Hippocrates (460-377 B.C.?), a Greek physician who is known as the “father of medicine,” formulated an oath which was the doctor’s ethical guideline for many centuries. A portion of that oath pledged:
I will give no deadly medicine to anyone if asked, nor suggest any such counsel.
Many physicians of today’s world have little regard for the moral maxims of the Hippocratic Oath, or, quite frankly, for the sacredness of human life.
Oregon is the only state in the nation that has a law allowing doctors to assist with suicide. Last year, twenty-two doctors in that state helped twenty-seven people kill themselves. Undoubtedly this is but a token of that which is to come. Within the next few years it is likely that more states will enact assisted-suicide laws, and probably the fatalities will accelerate drastically.
Suicide is already at epidemic proportions in our nation. We hardly need the endorsement of government (which is supposed to be a protective and supportive agency) and the cooperation of the medical profession (which should attempt to sustain life, not destroy it) as co-conspirators in this tragedy.
Why are so many choosing to end their lives? While it is impossible to know, in many cases, what triggers this last-resort measure (since many suicides do not leave notes explaining their decisions), some likely rationales may be suggested.
(1) Many entertain the illusion that their life belongs to them, to do with as they wish. Retain it or release it, the choice is personal. The notion is popular that we are autonomous (self-ruling) creatures, accountable to no higher power.
But that ideology is false. Life is a gift from God (Acts 17:25; 1 Timothy 6:13); it possesses, therefore, a sanctity. Man is not free to dispose of it at will.
(2) Multitudes labor under the notion that there is nothing beyond this life. Accordingly, in view of their painful existence (be it physical or emotional), for them a nothing would be better than the something they now must endure. If they are wrong, however, and there is a something after death, their decision has become irrevocable. Once the decision to terminate one’s life has been fully enacted, there is no turning back.

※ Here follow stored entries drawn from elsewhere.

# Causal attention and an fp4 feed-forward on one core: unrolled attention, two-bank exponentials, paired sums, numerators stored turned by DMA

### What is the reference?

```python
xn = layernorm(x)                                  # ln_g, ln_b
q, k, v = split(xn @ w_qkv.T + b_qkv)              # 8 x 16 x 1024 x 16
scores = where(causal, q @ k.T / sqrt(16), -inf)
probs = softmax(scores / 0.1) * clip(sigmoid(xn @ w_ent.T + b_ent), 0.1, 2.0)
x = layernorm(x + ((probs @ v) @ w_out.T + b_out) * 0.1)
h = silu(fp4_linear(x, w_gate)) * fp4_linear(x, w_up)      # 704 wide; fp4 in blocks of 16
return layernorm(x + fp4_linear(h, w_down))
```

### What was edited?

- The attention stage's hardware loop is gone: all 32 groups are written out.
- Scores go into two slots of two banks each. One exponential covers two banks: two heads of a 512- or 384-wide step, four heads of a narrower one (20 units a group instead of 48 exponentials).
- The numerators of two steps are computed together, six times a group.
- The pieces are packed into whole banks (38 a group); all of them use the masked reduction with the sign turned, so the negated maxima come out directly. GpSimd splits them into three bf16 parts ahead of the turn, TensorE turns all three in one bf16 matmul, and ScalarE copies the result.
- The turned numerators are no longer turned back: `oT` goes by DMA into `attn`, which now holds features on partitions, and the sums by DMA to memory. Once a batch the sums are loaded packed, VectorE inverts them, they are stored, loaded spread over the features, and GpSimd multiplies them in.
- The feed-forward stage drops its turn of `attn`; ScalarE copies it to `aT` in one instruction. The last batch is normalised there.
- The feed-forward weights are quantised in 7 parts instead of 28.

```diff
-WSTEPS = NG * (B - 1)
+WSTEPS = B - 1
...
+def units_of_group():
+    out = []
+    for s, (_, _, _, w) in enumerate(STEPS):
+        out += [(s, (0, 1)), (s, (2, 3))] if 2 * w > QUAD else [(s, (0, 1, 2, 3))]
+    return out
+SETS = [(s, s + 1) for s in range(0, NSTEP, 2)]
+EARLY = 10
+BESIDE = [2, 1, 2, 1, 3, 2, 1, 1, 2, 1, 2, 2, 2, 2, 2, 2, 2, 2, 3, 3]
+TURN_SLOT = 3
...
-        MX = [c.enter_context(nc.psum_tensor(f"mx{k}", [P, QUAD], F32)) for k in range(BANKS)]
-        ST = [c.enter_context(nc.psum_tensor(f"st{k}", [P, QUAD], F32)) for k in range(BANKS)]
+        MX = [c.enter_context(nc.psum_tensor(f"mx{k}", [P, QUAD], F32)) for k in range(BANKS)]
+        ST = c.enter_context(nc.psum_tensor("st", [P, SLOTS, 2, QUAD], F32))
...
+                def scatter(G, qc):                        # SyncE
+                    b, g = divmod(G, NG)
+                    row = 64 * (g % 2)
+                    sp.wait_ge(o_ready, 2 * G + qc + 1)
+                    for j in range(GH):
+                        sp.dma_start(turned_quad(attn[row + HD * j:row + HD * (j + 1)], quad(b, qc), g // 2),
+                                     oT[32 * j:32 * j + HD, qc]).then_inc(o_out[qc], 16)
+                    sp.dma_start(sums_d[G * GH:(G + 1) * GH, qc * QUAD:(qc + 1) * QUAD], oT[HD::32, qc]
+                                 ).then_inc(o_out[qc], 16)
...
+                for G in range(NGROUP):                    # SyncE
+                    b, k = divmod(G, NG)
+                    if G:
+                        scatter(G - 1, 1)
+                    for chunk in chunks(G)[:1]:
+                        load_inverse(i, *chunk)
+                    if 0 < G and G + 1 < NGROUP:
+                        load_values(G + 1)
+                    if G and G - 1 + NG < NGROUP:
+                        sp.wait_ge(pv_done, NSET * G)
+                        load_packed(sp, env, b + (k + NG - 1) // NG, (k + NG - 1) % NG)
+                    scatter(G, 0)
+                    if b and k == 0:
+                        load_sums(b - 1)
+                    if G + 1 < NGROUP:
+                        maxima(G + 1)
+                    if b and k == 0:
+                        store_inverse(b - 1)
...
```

In San Francisco, the Golden Gate Bridge is a favorite suicide site. Hundreds have gone to their deaths in the chilling bay waters. A few have survived. One of the survivors was interviewed on television recently. He said that when he took that step from the railing, he knew it was a mistake. He was fortunate. Most have no further opportunity to review their fatal decision.

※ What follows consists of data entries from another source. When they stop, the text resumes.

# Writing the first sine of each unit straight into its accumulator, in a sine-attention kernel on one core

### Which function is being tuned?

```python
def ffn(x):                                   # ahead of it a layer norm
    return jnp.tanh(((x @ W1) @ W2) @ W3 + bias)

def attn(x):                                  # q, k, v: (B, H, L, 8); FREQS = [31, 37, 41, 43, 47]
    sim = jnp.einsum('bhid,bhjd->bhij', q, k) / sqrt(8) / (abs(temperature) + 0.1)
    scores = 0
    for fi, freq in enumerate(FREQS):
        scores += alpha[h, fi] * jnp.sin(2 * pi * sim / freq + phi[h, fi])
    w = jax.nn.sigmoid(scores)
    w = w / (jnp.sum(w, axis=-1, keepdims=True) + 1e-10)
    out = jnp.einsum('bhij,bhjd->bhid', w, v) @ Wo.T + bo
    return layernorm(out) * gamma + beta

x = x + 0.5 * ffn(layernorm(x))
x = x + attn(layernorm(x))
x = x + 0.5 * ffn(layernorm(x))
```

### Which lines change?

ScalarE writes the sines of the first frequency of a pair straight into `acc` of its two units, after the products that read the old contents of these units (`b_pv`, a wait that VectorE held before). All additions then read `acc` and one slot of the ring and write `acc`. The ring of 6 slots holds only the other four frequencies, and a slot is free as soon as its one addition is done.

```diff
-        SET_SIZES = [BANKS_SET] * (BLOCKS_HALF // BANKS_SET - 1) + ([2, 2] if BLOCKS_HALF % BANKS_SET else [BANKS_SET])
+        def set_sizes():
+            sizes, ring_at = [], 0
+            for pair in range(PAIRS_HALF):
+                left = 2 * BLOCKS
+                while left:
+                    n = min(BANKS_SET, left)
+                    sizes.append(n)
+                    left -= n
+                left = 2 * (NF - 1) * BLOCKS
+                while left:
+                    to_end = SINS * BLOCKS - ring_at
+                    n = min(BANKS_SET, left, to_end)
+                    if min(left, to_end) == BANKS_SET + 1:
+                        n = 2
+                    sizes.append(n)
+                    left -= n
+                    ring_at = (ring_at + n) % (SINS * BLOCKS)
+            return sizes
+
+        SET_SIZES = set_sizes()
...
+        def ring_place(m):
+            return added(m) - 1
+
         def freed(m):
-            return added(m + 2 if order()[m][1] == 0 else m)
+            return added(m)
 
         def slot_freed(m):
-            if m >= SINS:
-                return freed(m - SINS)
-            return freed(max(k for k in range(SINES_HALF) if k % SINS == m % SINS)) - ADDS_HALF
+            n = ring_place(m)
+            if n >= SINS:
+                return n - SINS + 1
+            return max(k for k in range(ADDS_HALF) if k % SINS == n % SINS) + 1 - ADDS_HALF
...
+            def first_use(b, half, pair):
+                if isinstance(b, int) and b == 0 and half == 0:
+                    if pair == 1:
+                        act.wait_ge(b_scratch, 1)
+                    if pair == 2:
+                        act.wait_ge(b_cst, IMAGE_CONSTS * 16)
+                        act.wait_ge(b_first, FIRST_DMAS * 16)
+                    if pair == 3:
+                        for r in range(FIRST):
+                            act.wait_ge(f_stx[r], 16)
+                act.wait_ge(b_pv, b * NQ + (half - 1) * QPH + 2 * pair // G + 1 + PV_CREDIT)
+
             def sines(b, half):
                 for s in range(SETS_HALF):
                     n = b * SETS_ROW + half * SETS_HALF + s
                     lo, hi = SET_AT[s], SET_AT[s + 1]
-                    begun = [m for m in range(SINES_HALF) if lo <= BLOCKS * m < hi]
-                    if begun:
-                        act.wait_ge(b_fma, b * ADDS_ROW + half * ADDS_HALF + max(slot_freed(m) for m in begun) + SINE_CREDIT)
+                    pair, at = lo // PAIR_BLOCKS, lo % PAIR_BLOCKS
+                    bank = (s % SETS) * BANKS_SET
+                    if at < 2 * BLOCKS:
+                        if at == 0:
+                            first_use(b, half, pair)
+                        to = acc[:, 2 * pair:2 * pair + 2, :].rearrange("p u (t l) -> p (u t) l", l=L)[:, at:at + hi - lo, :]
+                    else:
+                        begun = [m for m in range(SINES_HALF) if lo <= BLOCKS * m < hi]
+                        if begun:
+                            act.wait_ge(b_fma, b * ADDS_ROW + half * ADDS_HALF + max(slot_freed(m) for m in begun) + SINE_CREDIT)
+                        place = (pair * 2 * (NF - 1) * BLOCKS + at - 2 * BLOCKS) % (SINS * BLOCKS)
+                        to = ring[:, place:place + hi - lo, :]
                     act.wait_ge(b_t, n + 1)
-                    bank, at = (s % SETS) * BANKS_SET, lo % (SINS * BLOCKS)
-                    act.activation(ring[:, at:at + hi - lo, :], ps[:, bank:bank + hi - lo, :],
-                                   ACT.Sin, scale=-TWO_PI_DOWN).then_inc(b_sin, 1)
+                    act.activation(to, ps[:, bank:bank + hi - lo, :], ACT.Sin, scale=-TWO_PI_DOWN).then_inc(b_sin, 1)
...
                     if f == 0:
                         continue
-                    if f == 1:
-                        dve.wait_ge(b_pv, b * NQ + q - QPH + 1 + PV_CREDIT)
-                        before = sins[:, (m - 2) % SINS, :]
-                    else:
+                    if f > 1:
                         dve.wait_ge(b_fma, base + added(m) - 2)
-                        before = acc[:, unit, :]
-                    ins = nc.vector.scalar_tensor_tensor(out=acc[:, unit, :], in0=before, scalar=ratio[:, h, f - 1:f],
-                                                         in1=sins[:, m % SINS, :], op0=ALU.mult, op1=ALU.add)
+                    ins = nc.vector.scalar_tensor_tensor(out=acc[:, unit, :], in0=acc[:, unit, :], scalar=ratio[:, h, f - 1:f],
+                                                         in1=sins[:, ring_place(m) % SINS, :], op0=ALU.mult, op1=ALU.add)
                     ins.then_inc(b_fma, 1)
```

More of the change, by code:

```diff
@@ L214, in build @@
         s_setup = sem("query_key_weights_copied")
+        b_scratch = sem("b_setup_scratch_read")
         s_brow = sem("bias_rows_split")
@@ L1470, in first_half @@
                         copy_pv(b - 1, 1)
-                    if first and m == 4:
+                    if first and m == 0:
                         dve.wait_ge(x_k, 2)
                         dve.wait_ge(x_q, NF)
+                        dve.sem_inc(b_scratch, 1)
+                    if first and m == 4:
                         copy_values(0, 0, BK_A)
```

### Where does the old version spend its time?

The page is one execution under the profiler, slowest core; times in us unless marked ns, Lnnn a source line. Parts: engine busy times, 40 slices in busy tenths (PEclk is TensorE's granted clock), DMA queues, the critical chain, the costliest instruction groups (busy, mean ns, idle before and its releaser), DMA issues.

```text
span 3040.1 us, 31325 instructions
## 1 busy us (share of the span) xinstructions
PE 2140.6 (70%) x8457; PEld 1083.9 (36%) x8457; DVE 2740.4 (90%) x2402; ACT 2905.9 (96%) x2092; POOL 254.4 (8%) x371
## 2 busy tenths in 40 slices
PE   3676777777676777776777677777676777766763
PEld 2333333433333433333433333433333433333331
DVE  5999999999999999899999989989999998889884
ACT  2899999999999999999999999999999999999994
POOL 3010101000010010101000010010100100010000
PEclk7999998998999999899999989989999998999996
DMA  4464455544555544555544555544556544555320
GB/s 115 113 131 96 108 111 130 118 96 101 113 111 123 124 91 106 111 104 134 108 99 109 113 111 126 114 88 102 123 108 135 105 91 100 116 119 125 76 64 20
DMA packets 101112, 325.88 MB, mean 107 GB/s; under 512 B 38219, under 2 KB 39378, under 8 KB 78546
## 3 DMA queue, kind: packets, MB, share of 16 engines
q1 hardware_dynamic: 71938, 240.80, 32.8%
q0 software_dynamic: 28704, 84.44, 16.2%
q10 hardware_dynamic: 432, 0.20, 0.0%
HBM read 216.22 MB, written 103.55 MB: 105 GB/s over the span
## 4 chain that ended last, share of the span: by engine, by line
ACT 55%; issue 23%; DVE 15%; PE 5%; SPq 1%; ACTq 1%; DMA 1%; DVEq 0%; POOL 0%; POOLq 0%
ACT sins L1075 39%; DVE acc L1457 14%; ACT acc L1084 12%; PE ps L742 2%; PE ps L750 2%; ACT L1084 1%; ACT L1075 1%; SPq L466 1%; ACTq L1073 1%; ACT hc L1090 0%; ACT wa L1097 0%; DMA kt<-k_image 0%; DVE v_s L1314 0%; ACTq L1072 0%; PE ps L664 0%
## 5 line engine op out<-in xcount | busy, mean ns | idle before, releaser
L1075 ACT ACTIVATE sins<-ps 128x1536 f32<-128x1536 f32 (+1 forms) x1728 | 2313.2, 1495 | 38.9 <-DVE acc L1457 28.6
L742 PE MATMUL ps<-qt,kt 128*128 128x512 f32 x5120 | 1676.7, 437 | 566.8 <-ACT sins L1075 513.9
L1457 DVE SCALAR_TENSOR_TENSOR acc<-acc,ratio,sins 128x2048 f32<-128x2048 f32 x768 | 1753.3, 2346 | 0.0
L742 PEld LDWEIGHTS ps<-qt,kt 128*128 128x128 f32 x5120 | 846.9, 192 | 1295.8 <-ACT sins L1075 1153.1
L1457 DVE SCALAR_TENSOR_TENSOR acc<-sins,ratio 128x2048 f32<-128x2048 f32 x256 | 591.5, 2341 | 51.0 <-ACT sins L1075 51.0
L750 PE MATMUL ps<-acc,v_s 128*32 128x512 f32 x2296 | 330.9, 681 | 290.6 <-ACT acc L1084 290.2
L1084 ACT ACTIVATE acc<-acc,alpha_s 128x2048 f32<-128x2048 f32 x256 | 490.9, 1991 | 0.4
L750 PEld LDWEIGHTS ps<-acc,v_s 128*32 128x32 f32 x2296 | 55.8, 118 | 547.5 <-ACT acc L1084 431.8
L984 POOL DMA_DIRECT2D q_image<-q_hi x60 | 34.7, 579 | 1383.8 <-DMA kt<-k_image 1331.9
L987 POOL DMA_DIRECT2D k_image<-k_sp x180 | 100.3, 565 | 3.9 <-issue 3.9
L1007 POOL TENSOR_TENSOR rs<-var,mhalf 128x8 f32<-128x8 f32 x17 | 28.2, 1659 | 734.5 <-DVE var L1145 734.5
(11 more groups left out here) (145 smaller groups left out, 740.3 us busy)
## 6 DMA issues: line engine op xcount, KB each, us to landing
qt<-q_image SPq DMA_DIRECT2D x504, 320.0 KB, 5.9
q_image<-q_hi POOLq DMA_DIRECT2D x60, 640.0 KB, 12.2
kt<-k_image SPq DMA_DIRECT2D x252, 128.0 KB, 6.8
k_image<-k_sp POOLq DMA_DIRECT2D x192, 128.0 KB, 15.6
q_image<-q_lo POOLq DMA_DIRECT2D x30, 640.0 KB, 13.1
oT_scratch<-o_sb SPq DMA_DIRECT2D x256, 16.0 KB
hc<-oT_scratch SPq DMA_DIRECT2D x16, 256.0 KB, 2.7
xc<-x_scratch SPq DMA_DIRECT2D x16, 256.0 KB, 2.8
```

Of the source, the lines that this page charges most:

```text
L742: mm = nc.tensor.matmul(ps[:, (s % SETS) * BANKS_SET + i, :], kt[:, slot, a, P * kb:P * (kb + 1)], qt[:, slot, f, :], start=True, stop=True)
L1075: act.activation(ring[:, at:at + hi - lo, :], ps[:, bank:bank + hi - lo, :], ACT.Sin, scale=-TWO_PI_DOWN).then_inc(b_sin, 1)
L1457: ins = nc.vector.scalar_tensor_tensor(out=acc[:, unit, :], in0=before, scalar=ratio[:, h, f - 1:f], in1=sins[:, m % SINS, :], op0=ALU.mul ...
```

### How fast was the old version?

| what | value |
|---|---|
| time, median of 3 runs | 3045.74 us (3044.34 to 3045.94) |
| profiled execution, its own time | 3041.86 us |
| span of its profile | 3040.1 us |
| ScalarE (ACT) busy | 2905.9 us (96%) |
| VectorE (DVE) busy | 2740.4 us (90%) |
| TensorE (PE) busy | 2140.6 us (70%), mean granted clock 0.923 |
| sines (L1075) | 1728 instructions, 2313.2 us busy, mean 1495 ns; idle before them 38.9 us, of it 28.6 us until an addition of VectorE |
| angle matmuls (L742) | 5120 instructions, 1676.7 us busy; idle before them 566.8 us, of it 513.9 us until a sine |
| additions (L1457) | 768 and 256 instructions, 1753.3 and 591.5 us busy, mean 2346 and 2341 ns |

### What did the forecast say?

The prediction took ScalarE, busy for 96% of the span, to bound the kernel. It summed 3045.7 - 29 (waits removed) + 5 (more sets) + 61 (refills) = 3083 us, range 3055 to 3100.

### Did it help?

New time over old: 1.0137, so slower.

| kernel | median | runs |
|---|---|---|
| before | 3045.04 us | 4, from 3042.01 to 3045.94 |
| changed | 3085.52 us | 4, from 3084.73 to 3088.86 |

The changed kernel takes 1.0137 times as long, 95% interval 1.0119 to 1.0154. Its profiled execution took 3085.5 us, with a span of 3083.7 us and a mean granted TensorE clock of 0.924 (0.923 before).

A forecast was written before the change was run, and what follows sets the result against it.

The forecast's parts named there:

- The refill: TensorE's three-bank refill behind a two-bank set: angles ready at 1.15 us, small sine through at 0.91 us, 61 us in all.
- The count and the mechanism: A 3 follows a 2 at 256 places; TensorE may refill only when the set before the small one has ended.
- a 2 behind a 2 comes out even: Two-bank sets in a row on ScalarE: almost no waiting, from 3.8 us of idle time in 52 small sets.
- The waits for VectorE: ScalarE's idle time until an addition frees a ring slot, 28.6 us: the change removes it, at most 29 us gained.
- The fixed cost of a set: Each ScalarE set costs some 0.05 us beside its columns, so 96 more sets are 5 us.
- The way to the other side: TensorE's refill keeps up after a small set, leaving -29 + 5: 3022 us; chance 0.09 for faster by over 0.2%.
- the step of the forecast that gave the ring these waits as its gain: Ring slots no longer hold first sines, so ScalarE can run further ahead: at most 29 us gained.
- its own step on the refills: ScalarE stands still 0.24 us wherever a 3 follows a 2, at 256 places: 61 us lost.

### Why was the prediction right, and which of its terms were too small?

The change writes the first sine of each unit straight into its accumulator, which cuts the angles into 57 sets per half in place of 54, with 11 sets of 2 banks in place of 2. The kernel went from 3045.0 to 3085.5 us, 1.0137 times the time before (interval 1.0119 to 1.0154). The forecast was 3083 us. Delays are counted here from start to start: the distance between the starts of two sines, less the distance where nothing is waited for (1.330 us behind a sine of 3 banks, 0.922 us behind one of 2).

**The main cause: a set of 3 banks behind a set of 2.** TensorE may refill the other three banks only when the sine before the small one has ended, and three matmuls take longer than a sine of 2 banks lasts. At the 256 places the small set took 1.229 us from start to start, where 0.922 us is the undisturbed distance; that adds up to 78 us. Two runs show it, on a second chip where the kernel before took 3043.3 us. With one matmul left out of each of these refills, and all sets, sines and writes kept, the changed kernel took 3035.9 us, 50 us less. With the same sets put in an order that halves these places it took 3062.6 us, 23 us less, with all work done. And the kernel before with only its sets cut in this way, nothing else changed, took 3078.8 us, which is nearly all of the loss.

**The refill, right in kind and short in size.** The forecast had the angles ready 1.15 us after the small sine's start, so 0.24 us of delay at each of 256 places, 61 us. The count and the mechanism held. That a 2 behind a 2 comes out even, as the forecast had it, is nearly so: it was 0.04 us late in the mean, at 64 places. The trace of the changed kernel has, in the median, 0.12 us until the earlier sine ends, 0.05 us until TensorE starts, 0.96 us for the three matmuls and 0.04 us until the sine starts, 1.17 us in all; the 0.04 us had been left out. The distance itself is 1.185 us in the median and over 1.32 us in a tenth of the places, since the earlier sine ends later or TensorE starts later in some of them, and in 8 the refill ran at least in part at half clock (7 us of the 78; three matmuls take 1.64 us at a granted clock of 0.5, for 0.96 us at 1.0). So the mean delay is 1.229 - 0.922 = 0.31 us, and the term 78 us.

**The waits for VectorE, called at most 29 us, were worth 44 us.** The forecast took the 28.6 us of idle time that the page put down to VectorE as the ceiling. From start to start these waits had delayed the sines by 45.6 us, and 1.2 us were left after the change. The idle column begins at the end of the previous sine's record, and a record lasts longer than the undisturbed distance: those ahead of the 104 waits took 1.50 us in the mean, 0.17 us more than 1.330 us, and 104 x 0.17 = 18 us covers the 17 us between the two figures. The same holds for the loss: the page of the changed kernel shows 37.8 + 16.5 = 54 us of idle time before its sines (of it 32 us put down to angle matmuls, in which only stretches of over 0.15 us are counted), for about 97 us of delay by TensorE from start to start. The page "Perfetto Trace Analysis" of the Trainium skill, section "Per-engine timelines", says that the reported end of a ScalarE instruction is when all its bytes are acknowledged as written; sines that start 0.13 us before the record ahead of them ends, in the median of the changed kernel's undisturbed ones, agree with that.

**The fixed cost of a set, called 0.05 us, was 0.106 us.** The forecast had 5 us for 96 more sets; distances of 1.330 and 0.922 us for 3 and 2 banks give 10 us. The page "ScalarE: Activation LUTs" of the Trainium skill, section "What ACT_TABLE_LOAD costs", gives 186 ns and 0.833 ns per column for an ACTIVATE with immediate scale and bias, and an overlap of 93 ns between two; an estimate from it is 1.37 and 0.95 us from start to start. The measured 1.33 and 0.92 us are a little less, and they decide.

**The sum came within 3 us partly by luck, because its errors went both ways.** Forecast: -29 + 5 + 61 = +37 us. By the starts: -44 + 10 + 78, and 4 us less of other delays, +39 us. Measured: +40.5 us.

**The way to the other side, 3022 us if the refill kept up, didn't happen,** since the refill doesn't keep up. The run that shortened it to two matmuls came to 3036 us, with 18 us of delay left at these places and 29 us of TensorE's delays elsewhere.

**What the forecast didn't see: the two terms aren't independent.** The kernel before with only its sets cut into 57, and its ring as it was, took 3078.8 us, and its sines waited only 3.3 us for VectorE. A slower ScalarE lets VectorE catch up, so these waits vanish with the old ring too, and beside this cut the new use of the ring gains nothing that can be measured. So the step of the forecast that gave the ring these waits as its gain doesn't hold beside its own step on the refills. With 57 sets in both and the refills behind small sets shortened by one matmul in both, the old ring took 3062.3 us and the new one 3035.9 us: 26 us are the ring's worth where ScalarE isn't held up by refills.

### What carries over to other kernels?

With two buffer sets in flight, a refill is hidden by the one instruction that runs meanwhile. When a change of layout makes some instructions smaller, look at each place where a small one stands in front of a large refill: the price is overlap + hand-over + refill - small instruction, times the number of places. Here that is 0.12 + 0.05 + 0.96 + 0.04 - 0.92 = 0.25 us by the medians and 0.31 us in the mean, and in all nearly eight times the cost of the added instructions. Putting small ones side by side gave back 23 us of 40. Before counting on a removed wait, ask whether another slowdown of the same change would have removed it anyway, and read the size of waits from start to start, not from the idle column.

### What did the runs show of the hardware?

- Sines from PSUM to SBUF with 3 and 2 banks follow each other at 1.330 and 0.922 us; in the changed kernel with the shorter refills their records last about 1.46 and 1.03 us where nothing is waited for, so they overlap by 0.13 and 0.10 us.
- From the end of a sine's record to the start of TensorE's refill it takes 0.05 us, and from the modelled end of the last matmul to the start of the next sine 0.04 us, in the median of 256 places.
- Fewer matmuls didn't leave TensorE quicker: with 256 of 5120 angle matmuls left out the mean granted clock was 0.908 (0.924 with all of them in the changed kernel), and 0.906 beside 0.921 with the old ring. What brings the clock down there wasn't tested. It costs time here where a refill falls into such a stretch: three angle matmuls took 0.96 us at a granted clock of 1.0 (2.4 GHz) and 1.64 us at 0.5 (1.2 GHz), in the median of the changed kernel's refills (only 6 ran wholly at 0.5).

(3) Some, who profess religious faith, likely are convinced that God understands their turmoil and will not hold them accountable for this terminal act. They gamble their eternal future upon a God they scarcely know and whose will they have not consulted.
While it is no doubt true that some who commit suicide are mentally unstable and therefore not responsible for the immediate act itself, they are accountable, nevertheless, for the deeds of their lives during the period of their rationality. Moreover, it is certain that suicide is not necessarily an irrational act—though some have so alleged.
Every suicide mentioned in the Scriptures is cast in a negative light. There is no doubt that Judas Iscariot, who died by his own hand (Matthew 27:5), was lost (John 17:12; Acts 1:25). One thing is certain: there is no opportunity for conversion in the post-death world (cf. Matthew 25:1-13; Hebrews 9:27).
(4) Some may decide to terminate their lives due to the fact that they have been mesmerized with the ideology that they will return (via reincarnation) to a more pleasant earthly existence. Such views are utterly vain, having no rational or scriptural basis.
(5) It seems to be the case that some take their own lives because of a misguided concern for others. In Oregon, recent studies revealed that sixty-three percent of those who died during the state’s third year of legally-assisted deaths stated that the reason for their dramatic decision was that they had a fear of becoming a burden to their families and friends.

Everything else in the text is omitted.